PROVIDED RECORDS:
*** Begin section ***

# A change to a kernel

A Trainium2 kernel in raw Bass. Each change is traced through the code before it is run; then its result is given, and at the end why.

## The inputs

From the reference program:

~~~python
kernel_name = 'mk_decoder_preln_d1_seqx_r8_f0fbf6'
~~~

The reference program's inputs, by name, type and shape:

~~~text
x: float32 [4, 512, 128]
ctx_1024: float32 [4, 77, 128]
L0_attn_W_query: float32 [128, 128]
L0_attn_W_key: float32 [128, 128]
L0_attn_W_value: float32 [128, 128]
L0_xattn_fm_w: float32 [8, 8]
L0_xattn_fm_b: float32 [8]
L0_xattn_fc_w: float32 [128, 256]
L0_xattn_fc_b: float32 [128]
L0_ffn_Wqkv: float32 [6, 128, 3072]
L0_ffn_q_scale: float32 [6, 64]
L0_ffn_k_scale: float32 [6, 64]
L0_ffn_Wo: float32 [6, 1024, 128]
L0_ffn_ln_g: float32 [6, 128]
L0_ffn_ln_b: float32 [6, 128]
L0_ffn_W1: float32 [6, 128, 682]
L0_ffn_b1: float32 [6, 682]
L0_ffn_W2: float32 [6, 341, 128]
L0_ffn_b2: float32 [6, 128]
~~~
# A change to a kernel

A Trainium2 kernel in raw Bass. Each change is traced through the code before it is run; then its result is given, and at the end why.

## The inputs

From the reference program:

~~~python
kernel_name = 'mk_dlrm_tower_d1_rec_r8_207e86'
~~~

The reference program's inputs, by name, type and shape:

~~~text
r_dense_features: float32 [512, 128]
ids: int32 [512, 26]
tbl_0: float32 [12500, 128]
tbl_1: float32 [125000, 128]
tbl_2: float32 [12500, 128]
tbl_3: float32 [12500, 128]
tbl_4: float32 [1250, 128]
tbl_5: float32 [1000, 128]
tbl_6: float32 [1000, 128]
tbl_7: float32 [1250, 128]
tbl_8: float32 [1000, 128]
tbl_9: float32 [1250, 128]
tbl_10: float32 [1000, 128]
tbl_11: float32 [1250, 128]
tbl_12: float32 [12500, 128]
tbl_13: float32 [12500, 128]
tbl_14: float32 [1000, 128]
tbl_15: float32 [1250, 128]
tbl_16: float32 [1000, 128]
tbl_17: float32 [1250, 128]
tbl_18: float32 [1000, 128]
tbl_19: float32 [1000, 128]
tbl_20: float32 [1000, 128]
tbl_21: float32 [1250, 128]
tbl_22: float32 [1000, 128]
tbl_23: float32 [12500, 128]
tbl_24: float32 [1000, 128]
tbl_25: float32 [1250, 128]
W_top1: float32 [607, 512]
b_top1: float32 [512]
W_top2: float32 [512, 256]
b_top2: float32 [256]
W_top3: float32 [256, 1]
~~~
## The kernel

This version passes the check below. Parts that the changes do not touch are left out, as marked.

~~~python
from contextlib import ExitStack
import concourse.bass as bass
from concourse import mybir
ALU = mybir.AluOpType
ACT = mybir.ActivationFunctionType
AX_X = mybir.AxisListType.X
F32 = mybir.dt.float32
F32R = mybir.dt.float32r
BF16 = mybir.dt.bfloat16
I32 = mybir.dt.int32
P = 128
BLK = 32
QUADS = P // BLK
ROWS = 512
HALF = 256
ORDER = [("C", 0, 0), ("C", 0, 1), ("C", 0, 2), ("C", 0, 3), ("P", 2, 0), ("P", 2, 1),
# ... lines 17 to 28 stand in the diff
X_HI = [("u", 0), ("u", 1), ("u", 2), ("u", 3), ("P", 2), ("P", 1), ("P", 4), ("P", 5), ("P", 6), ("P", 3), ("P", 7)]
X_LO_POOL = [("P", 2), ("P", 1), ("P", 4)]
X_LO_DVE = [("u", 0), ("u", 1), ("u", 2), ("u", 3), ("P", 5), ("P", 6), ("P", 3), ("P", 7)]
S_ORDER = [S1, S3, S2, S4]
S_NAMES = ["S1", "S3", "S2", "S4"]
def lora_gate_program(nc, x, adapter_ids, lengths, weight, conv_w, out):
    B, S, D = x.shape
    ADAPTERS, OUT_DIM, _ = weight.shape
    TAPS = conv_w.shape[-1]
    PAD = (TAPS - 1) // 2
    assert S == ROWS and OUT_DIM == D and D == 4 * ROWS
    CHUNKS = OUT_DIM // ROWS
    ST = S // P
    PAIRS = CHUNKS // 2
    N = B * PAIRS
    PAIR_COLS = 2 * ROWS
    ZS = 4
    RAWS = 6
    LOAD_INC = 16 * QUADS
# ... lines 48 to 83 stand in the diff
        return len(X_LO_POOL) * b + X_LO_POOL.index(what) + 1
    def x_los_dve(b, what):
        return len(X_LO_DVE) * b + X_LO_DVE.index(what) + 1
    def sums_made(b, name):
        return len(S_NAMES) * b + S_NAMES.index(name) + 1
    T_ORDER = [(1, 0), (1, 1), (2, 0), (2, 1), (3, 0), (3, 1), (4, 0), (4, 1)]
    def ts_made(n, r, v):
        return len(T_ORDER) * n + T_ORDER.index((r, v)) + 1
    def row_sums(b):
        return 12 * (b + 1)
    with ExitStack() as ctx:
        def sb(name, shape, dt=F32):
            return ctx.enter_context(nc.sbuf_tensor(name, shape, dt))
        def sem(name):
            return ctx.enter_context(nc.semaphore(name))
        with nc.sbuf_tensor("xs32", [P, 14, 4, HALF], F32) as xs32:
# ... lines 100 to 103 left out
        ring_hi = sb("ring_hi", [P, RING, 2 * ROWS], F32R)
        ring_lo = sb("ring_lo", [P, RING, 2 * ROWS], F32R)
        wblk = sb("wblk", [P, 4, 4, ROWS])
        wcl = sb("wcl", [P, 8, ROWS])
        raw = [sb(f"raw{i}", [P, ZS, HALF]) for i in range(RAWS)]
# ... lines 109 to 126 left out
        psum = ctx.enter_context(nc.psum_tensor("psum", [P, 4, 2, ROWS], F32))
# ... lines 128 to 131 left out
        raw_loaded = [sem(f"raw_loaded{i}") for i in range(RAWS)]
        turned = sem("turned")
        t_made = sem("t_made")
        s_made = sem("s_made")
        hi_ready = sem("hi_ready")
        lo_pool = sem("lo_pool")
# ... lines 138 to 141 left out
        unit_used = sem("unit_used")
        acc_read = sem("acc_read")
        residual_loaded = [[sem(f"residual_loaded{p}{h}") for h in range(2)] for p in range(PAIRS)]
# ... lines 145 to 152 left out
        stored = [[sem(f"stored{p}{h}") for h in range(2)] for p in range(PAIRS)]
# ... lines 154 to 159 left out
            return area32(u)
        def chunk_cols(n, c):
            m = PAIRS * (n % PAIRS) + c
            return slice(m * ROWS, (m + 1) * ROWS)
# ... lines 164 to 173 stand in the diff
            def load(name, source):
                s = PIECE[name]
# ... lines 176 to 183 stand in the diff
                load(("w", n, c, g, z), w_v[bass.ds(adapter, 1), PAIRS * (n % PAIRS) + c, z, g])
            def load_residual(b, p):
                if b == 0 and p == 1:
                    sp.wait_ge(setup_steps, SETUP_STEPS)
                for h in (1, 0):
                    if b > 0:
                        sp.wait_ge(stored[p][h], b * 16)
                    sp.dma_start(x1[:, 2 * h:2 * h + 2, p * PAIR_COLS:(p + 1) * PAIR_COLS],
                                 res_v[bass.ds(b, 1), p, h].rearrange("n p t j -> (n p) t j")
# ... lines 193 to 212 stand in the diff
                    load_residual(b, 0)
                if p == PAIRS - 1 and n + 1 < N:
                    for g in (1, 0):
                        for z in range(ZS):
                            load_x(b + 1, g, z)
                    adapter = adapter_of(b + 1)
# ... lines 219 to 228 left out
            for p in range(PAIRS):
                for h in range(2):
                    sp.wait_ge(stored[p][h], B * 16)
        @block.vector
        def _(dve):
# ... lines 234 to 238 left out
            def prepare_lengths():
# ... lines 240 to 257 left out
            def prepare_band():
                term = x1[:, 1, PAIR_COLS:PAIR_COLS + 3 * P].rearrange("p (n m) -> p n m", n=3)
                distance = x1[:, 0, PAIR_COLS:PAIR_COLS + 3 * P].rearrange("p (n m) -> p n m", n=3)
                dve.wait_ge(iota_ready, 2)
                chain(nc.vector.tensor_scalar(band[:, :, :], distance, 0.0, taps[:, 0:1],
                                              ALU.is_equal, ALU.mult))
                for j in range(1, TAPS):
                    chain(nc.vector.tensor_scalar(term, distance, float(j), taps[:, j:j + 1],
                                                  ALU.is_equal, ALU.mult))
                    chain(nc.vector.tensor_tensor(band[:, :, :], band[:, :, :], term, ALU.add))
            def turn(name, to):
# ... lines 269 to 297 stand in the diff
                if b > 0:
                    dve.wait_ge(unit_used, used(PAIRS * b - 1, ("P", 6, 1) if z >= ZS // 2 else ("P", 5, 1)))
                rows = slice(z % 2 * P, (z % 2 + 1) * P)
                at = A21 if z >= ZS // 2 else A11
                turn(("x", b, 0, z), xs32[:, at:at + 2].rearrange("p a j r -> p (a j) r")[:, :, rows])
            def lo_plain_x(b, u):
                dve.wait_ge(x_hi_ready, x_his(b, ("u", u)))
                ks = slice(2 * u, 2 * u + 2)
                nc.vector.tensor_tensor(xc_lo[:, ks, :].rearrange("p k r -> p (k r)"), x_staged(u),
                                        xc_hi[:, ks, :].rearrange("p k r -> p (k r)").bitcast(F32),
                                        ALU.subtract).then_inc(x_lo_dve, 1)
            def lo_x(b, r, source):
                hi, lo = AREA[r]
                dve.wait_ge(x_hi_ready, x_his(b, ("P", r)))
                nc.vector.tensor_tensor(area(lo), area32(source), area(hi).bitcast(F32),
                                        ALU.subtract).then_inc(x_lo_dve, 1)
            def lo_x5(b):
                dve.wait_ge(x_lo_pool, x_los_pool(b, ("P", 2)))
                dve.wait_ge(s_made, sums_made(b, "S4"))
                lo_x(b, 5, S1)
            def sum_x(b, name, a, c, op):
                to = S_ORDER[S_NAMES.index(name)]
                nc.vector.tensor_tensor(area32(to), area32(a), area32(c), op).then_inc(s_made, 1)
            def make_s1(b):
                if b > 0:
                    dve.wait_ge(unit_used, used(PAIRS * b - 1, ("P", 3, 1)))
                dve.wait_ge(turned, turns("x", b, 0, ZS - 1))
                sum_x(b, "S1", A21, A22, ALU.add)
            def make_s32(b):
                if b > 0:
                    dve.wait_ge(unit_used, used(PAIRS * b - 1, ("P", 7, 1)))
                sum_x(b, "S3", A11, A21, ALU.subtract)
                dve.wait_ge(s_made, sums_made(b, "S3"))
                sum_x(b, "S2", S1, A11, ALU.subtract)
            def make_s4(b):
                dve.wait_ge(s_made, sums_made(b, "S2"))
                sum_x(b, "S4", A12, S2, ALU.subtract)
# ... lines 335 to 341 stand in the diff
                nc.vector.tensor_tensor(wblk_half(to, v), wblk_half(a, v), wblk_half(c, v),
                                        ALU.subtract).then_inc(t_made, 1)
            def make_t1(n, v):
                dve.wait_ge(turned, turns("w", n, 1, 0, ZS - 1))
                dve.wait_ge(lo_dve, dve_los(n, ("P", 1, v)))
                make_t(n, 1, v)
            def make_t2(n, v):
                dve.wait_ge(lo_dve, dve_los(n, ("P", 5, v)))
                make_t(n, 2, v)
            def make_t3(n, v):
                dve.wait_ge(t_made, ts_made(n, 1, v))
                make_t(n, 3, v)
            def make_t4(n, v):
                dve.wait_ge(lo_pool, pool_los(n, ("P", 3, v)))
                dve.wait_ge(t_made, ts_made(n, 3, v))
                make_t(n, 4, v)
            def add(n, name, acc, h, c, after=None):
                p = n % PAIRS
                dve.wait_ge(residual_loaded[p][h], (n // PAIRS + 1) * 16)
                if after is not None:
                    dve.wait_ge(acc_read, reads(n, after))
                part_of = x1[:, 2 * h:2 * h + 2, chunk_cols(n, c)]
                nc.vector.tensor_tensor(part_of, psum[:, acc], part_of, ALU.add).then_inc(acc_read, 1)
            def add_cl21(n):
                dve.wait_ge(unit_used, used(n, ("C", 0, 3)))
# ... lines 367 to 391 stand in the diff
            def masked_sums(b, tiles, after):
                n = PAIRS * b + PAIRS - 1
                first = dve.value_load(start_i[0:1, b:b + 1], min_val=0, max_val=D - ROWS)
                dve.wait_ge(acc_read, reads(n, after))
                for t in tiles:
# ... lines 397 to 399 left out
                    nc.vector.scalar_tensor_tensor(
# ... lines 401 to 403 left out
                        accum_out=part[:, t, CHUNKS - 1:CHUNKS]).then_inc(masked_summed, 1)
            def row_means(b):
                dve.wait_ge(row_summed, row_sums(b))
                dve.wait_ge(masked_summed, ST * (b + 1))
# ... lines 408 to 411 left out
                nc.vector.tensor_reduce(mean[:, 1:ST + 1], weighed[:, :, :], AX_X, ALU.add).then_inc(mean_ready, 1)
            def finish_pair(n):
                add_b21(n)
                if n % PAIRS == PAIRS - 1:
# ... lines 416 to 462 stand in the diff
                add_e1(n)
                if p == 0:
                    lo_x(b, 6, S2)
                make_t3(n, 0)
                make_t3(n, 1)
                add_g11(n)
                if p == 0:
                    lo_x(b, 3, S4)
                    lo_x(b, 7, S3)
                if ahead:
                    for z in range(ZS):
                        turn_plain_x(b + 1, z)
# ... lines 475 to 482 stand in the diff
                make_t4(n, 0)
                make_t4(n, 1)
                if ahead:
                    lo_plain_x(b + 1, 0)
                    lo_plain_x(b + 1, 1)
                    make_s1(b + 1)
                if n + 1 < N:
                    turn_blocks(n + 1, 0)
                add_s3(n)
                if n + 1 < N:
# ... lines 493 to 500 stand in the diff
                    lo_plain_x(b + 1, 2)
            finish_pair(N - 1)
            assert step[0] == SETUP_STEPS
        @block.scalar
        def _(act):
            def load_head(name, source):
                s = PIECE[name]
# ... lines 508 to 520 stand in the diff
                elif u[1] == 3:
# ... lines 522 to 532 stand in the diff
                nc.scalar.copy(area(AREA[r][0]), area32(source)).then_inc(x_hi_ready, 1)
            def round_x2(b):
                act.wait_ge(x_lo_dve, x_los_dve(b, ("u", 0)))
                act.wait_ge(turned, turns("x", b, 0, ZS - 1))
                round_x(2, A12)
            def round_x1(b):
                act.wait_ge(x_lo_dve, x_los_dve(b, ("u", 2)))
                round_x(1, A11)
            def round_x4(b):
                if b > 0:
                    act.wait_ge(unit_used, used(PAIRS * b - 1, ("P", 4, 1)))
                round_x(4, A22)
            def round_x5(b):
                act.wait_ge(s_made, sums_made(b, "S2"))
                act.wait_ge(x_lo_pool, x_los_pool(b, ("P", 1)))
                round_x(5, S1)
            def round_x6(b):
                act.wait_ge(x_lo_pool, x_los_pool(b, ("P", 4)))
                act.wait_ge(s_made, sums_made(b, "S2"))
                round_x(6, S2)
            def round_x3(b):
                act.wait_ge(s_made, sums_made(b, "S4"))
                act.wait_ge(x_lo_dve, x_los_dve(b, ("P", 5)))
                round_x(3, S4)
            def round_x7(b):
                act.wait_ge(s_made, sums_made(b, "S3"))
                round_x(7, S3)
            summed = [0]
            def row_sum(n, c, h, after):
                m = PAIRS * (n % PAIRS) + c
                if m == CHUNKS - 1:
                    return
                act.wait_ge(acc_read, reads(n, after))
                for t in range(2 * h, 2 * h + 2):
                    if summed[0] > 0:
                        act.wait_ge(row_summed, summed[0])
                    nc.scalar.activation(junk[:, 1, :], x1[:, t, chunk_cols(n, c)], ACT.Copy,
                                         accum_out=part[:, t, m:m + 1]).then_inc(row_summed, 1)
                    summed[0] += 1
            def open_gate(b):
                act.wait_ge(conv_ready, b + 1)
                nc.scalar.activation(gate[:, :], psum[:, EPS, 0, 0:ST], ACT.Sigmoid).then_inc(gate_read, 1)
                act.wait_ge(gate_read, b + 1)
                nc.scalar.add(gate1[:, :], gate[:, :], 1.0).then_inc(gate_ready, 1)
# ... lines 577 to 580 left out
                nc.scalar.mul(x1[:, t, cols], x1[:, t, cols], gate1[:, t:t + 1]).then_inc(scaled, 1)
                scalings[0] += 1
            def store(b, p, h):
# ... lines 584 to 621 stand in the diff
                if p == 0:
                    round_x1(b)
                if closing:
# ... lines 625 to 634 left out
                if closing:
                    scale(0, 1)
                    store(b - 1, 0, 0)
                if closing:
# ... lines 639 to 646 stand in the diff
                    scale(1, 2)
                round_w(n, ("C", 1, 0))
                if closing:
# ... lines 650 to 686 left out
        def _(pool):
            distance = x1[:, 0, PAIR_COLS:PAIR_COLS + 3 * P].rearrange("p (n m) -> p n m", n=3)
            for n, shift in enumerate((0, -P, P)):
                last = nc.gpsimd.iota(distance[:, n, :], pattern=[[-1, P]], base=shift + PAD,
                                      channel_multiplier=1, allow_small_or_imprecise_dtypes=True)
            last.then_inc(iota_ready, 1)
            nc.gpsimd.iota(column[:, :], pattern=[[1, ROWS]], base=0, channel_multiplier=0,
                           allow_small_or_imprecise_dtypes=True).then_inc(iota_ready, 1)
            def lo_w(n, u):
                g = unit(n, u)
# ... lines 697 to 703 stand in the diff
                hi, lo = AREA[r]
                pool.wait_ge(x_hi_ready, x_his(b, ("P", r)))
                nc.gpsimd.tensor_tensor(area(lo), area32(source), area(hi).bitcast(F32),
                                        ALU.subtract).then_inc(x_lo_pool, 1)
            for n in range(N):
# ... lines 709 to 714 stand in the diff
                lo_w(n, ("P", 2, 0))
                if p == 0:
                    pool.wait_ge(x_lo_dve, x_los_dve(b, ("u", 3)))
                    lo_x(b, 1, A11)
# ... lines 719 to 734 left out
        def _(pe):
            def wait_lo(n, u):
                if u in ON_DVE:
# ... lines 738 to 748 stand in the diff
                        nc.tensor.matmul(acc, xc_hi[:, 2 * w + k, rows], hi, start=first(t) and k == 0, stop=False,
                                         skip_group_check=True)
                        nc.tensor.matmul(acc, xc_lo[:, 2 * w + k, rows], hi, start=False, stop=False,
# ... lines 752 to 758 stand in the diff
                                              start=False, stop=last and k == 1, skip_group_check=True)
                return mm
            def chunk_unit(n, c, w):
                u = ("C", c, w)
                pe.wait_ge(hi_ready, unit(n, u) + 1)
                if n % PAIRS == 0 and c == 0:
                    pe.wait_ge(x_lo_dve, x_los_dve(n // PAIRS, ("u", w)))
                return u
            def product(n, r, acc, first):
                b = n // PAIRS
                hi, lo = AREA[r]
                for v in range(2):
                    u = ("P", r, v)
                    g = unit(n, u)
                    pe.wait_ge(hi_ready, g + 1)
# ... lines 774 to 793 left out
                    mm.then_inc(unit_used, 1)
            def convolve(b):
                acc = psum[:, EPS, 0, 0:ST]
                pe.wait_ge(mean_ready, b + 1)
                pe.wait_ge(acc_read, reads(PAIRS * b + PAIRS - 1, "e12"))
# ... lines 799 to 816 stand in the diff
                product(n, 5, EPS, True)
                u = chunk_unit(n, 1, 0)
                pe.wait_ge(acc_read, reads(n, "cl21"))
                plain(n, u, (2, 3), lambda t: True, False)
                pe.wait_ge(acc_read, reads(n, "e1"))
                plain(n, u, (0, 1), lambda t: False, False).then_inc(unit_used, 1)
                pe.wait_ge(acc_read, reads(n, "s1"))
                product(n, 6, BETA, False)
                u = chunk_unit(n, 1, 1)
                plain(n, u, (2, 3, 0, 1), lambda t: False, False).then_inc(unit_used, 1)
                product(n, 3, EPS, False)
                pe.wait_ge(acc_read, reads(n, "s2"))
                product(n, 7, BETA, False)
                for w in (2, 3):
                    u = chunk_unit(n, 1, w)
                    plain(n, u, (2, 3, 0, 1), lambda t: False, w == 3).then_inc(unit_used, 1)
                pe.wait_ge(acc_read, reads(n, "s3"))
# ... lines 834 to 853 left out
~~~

*** End section ***

INSTRUCTIONS TO FOLLOW:
Show each line of the records above containing "else".

ANSWER SECTION:
                    dve.wait_ge(unit_used, used(PAIRS * b - 1, ("P", 6, 1) if z >= ZS // 2 else ("P", 5, 1)))
                at = A21 if z >= ZS // 2 else A11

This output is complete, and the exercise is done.